Odoacre distribuì ai barbari, che l’avevan seguito nella sua spedizione, il terzo delle terre d’Italia spogliandone gli antichi possessori. S’egli estendesse questa divisione anche alle campagne del Trentino, niuno potrebbe affermarlo con sicurezza: certo è bene, che il Trentino era compreso nel regno Gotico, e niuna ragione v’ha di credere, ch’egli andasse esente dalla comun sorte degli altri. Il [p. 37 modifica]nuovo Re non fece alcuna innovazione o cangiamento nella forma del governo, e dell’amministrazione; ma ogni cosa lasciò nell’antico stato secondo le leggi, e gli usi romani cogli stessi nomi di magistrati e di uffici, e collo stesso potere e giurisdizione, che prima avevano.
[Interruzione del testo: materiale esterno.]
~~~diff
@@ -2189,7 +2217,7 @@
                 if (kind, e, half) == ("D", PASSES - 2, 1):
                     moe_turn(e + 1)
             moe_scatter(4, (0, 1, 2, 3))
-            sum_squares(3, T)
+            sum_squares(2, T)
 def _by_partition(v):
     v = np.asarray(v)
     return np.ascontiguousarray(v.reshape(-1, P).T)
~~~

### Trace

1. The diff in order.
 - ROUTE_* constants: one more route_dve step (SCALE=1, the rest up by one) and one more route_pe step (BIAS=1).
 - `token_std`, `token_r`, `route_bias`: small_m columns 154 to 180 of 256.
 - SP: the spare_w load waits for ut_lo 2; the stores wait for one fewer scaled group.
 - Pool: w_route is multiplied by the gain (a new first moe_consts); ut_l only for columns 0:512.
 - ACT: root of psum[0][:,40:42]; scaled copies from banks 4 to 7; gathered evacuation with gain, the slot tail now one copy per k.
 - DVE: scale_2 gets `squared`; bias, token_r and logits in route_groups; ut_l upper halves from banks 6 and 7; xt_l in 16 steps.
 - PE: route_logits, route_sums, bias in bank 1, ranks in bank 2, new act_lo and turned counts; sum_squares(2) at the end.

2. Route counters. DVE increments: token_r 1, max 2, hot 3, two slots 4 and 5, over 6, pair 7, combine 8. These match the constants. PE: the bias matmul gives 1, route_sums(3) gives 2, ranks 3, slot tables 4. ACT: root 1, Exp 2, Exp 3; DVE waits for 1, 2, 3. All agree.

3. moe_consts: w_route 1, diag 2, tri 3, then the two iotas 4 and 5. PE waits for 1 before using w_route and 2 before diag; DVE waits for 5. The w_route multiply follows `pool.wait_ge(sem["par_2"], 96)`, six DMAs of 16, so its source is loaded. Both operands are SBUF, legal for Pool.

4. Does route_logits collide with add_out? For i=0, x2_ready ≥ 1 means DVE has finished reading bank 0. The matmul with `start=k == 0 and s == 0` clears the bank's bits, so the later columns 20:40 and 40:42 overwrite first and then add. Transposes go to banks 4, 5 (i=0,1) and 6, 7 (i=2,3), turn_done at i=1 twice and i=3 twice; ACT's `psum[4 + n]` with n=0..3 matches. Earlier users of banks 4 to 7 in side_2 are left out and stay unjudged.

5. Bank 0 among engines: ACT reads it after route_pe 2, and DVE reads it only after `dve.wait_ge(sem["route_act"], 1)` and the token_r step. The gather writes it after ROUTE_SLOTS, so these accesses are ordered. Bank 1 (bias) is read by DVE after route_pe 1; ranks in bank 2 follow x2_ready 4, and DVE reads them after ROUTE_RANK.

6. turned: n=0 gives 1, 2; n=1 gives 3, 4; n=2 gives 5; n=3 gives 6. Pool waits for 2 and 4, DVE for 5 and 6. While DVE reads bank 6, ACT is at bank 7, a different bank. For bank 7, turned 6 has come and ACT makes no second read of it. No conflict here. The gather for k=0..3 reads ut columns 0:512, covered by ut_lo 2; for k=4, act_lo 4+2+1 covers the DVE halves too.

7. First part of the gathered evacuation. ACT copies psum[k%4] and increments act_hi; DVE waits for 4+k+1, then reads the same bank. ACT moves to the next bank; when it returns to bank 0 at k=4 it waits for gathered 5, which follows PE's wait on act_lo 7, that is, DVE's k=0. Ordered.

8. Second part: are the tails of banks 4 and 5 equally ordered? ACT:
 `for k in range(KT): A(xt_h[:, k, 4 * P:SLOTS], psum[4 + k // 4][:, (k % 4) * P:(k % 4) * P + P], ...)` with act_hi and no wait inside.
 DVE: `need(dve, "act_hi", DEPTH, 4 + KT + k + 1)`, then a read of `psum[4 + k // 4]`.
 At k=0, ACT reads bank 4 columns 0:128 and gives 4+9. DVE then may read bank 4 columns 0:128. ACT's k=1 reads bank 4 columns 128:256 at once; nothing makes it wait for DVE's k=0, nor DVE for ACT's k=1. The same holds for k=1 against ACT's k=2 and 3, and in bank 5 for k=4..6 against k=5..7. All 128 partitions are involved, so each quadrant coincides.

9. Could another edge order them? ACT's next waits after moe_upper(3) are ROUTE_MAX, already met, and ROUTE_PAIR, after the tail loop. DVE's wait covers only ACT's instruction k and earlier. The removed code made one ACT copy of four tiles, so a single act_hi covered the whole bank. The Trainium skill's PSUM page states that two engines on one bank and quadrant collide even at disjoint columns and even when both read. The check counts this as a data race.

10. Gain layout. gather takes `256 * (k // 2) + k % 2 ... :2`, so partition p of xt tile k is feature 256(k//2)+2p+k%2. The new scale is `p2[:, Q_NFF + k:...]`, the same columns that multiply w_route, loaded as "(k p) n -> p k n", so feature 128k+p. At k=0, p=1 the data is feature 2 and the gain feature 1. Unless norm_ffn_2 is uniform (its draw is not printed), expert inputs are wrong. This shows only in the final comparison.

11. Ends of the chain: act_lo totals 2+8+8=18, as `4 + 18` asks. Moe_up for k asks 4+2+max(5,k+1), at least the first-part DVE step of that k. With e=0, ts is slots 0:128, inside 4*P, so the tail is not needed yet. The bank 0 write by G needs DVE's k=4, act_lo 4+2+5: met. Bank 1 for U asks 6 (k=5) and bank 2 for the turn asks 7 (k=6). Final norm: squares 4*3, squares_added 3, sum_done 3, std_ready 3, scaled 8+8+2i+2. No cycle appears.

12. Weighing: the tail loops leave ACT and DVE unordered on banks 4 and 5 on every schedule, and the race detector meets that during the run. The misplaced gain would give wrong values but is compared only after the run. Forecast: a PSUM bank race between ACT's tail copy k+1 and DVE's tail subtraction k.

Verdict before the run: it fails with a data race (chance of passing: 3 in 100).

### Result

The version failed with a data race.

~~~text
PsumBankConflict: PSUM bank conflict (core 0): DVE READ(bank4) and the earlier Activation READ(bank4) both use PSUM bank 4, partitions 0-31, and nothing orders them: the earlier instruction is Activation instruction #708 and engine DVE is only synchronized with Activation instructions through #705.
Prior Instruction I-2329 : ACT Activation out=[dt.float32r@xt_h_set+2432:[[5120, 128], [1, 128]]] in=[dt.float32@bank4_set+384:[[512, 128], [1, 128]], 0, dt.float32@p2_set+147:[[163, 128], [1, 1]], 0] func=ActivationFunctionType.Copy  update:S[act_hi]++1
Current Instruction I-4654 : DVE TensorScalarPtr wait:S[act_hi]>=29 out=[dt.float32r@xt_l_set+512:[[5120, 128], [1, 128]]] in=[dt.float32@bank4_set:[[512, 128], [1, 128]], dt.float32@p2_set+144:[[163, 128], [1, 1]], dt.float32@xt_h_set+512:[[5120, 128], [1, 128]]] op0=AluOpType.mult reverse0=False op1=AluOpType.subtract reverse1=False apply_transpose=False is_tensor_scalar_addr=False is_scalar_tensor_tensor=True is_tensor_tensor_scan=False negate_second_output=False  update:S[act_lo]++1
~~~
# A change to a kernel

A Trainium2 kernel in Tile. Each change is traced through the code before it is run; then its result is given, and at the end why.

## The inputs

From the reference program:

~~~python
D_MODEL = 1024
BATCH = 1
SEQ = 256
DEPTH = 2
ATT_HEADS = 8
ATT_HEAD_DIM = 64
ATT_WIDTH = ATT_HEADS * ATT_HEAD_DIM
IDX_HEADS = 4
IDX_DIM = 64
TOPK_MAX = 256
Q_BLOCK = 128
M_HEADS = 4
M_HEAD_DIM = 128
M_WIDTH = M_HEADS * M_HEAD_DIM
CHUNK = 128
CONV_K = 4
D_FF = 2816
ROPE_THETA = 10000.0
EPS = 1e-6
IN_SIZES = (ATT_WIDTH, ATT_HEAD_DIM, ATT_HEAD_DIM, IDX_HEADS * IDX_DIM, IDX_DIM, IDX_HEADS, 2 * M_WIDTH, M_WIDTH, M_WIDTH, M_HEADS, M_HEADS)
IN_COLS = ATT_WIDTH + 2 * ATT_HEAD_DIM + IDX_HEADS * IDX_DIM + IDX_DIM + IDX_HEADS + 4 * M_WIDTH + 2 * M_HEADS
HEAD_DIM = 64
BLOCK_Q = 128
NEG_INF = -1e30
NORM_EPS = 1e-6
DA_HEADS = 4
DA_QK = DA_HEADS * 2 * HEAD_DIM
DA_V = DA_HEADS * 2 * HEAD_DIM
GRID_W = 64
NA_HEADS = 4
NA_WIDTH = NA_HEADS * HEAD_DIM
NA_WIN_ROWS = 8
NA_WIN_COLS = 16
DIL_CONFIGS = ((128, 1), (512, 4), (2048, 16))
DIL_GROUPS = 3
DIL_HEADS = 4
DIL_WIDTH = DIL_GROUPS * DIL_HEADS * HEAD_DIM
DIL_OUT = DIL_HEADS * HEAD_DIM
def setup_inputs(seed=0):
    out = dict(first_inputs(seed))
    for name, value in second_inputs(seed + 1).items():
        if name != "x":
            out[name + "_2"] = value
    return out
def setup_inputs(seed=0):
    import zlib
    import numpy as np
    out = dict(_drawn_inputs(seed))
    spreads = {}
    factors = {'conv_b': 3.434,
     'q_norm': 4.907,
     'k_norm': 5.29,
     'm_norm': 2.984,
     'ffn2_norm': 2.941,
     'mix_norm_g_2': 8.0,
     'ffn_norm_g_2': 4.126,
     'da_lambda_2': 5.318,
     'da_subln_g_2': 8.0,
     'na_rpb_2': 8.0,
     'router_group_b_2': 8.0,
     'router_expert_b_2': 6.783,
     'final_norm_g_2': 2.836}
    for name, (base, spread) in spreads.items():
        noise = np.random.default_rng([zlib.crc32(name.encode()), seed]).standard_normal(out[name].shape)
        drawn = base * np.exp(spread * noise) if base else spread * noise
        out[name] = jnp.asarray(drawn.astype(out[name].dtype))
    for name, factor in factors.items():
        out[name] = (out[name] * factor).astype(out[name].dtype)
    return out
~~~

Odoacre trasportò poscia in Italia gli abitatori del Norico, che abbandonarono il loro paese ad altri barbari chiamati Rugi, dai quali erano infestati: onde nuova divisione o assegnazion di terreni convenne fare anche a questi nuovi ospiti venuti dal Norico.

Un altro Re goto, cioè Teodorico venne poscia ad assalire l’Italia, ed a far guerra ad Odoacre, il quale fu da esso vinto e disfatto nel primo incontro al fiume Isonzo presso Aquileia, ed in una seconda battaglia presso Verona. Durò niente meno la guerra per quattro anni continui sostenuta con gran furore da ambe le parti; ma Odoacre fu in fine privato non pur del regno, ma della vita da Teodorico, che rimase solo pacifico signore e sovrano d’Italia.

Nuova divisione di terre fece il nuovo Re Teodorico in favore de’ suoi Goti; ma egli le tolse in gran parte a quei Goti, che seguito avevano il partito a lui contrario. Anche Teodorico si assoggettò volontariamente alle leggi romane, e confermò tutti gli antichi magistrati nell’esercizio della loro autorità, e de’ loro diritti.

[p. 38 modifica]Il regno di Teodorico in Italia fu memorabile e glorioso. Col valore e col senno proprio, e colla scelta, ch’ei seppe fare d’eccellenti ministri non solo ristorò l’Italia dei danni gravissimi, che i passati avvenimenti le avevan portati; ma egli la rialzò eziandio alla maggior prosperità e grandezza. Egli protesse le arti, le scienze, le lettere, e seppe al paro de’ più grandi Re la vera arte di regnare. Tutti i grandi offiziali del Regno, e tutti i suoi ministri erano italiani, nè lasciava egli a’ suoi Goti altra cura od impiego che nell’amministrazione delle cose spettanti alla guerra. Non solamente Roma e Ravenna, ma grandissima parte pure delle altre città italiche furono da lui ristorate d’edifizj e di mura, e noi abbiamo dalle lettere di Cassiodoro Prefetto del Pretorio, ed uno dei principali ministri del Regno, aver egli ordinato, che di nuove mura fosse cinto anche Trento. La lettera è diretta Honoratis possessoribus, defensoribus, et curialibus civitatis Trident. Godè dunque il nostro paese, e fu a parte sotto il lungo regno di questo saggio Re di quella universale felicità, di cui goderono tutti i popoli, che gli furono soggetti. Egli morì assai vecchio dopo un regno degno d’ammirazione, se non che il macchiò negli ultimi anni della sua vita per aver dato ascolto a false accuse di cospirazione contro il celebre Boezio, e Simmaco suo suocero due illustri senatori romani, ch’ei pose a morte ingiustamente.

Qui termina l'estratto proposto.